Asyncio uses a single thread. If you call a regular blocking function inside a coroutine, you freeze the entire event loop — nothing else can run:

import time, asyncio, requests

async def bad_fetch(url):
    response = requests.get(url)    # ❌ BLOCKS the whole event loop!
    return response.text

async def good_fetch(url):
    import aiohttp
    async with aiohttp.ClientSession() as session:
        async with session.get(url) as response:   # ✅ non-blocking
            return await response.text()

The rule: inside an async def function, never call synchronous blocking code (time.sleep, requests.get, file reads with plain open). Use their async equivalents instead.

If you absolutely must call blocking code (e.g., a legacy library), offload it to a thread:

import asyncio

def slow_legacy_function():
    import time
    time.sleep(2)
    return "done"

async def main():
    loop = asyncio.get_event_loop()
    # runs in a thread pool — won't block the event loop
    result = await loop.run_in_executor(None, slow_legacy_function)
    print(result)

When to Use What — Quick Guide

Is the bottleneck CPU computation (matrix math, compression, ML)?
  └── YES → multiprocessing
  └── NO (it's mostly waiting — network, DB, disk)
        ├── Need simple parallelism, small number of tasks?
        │     └── threading
        └── High concurrency (100s of connections), modern codebase?
              └── asyncio  ← usually the best choice for I/O today
ScenarioBest Tool
Scraping 1000 URLsasyncio + aiohttp
Resizing 500 imagesmultiprocessing
10 simultaneous DB queriesasyncio + async DB driver
Calling a blocking legacy librarythreading or run_in_executor
Simple scripts with a few parallel tasksthreading

Putting It All Together

Here’s a complete, real-world async script that fetches multiple API endpoints concurrently, handles errors gracefully, and shows timing:

import asyncio
import time

# Simulated async API calls
async def fetch(endpoint, delay, should_fail=False):
    await asyncio.sleep(delay)
    if should_fail:
        raise ValueError(f"{endpoint} returned 500")
    return {"endpoint": endpoint, "data": f"response from {endpoint}"}

async def main():
    start = time.time()

    tasks = [
        fetch("/users",    2),
        fetch("/orders",   1.5),
        fetch("/products", 1, should_fail=True),   # this one will fail
    ]

    # return_exceptions=True means errors become values, not crashes
    results = await asyncio.gather(*tasks, return_exceptions=True)

    for result in results:
        if isinstance(result, Exception):
            print(f"  ✗ Error: {result}")
        else:
            print(f"  ✓ {result['endpoint']}: {result['data']}")

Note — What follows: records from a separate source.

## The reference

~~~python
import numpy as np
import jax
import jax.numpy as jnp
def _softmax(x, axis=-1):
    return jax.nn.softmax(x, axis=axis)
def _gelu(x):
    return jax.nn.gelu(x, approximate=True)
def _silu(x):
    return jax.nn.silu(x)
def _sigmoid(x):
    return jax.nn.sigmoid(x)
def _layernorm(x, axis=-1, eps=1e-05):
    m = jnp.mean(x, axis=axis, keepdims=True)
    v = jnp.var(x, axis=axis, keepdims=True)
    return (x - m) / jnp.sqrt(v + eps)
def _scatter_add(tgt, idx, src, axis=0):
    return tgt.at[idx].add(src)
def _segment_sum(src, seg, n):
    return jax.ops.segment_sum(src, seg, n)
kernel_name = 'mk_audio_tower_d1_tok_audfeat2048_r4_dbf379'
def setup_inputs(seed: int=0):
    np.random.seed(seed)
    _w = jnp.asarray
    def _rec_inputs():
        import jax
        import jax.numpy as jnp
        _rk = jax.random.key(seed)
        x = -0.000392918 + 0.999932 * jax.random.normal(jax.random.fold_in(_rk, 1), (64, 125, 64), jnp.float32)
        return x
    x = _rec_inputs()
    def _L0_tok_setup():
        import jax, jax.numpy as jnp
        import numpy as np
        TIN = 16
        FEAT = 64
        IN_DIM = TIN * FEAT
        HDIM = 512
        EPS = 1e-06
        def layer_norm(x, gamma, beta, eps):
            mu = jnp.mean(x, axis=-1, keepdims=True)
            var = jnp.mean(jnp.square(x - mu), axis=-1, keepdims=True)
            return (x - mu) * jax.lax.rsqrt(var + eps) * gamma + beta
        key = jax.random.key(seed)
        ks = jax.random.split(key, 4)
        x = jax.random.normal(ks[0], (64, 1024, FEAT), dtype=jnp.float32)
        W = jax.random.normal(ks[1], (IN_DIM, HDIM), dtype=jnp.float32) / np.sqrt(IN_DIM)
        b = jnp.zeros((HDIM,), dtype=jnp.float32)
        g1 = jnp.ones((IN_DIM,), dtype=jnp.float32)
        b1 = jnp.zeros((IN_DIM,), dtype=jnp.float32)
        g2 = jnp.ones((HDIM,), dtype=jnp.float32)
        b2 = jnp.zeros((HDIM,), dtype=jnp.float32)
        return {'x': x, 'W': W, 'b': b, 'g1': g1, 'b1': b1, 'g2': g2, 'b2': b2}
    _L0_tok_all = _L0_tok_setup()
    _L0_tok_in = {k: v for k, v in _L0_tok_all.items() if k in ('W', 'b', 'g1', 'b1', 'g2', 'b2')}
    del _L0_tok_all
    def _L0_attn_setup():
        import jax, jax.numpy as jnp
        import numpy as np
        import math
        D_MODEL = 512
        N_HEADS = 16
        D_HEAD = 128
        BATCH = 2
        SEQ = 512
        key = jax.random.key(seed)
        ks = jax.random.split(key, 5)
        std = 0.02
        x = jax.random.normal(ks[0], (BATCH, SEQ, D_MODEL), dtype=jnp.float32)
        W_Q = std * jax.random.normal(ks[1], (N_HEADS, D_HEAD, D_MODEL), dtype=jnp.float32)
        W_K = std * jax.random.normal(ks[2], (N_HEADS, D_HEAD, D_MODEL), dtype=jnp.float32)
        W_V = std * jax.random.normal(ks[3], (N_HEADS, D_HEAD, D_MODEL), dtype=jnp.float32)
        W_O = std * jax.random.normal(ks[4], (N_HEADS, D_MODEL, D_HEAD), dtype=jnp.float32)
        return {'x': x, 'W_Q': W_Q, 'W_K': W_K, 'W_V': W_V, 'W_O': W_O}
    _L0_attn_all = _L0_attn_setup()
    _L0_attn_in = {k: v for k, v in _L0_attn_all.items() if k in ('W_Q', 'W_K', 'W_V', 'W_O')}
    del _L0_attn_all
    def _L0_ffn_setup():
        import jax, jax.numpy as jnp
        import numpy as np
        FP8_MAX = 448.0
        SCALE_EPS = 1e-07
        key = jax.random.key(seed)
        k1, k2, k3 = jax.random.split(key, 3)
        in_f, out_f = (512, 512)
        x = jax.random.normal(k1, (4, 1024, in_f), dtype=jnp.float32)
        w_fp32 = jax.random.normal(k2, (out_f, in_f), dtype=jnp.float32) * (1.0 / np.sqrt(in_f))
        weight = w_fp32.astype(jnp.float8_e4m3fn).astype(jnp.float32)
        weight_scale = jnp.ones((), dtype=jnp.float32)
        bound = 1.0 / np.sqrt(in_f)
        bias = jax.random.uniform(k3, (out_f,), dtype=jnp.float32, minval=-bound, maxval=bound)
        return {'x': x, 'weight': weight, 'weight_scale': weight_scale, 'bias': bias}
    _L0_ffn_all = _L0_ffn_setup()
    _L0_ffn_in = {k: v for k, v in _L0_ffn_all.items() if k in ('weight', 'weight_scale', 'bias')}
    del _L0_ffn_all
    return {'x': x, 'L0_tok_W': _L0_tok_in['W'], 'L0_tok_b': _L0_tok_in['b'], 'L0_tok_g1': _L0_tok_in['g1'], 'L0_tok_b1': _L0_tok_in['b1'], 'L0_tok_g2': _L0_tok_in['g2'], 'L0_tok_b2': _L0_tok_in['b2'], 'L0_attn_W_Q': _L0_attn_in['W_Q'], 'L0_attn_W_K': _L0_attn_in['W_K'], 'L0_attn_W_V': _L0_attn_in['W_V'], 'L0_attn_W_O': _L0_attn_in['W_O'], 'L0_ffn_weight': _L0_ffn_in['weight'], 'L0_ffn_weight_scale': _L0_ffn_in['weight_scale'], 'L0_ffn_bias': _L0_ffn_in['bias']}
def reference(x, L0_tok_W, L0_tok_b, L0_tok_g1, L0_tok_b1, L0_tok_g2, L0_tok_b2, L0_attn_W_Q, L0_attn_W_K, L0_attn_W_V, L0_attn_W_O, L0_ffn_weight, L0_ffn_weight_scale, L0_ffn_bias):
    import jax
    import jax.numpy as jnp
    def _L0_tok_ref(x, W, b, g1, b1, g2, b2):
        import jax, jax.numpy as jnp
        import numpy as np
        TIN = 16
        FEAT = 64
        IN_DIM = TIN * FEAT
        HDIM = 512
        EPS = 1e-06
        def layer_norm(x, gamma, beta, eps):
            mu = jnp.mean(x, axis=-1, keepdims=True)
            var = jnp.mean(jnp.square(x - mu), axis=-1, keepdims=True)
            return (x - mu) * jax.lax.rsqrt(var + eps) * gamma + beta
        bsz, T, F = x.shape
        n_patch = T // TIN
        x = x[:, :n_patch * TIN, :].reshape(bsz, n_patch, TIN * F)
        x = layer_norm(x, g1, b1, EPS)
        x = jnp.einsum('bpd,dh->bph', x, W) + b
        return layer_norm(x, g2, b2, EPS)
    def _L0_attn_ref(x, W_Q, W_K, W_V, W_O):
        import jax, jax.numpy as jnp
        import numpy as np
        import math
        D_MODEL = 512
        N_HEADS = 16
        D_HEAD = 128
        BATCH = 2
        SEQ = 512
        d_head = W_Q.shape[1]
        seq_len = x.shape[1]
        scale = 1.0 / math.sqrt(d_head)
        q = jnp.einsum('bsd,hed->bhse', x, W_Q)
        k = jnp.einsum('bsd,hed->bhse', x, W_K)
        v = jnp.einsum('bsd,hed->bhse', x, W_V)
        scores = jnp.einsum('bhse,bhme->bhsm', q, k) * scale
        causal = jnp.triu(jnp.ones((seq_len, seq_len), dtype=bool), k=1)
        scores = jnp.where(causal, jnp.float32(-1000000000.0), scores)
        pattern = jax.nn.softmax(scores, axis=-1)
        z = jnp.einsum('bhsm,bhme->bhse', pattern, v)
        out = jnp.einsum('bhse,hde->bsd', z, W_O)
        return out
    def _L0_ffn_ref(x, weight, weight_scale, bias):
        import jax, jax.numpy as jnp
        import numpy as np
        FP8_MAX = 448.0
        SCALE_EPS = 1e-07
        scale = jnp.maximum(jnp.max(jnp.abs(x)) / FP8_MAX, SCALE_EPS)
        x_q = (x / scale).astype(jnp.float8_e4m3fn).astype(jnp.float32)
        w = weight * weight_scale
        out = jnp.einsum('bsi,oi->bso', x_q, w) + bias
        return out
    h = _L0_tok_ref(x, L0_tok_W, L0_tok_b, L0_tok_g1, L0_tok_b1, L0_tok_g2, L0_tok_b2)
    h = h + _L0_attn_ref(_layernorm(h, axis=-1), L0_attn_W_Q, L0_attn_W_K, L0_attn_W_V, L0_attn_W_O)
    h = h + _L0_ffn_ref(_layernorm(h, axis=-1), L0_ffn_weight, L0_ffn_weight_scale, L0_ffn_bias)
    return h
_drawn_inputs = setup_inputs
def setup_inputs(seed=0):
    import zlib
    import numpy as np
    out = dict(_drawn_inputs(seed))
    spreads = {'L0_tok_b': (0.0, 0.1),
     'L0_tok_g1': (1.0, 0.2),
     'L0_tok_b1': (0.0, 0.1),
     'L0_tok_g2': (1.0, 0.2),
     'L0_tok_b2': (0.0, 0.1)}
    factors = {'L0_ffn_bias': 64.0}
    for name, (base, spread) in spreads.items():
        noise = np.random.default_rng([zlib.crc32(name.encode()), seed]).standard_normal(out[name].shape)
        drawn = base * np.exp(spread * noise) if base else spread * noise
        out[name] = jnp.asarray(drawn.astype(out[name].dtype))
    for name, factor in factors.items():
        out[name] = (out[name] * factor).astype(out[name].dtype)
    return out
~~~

    print(f"\nTotal time: {time.time() - start:.1f}s")   # ~2.0s

asyncio.run(main())

Output:

  ✓ /users: response from /users
  ✓ /orders: response from /orders
  ✗ Error: /products returned 500

Total time: 2.0s

Three “API calls”, one failure handled cleanly, all done in the time of the slowest single call.


Summary

Where to go next: Once you're comfortable with these basics, explore asyncio.create_task() for fire-and-forget background work, asyncio.Queue for producer-consumer patterns, and aiohttp / httpx for real async HTTP clients.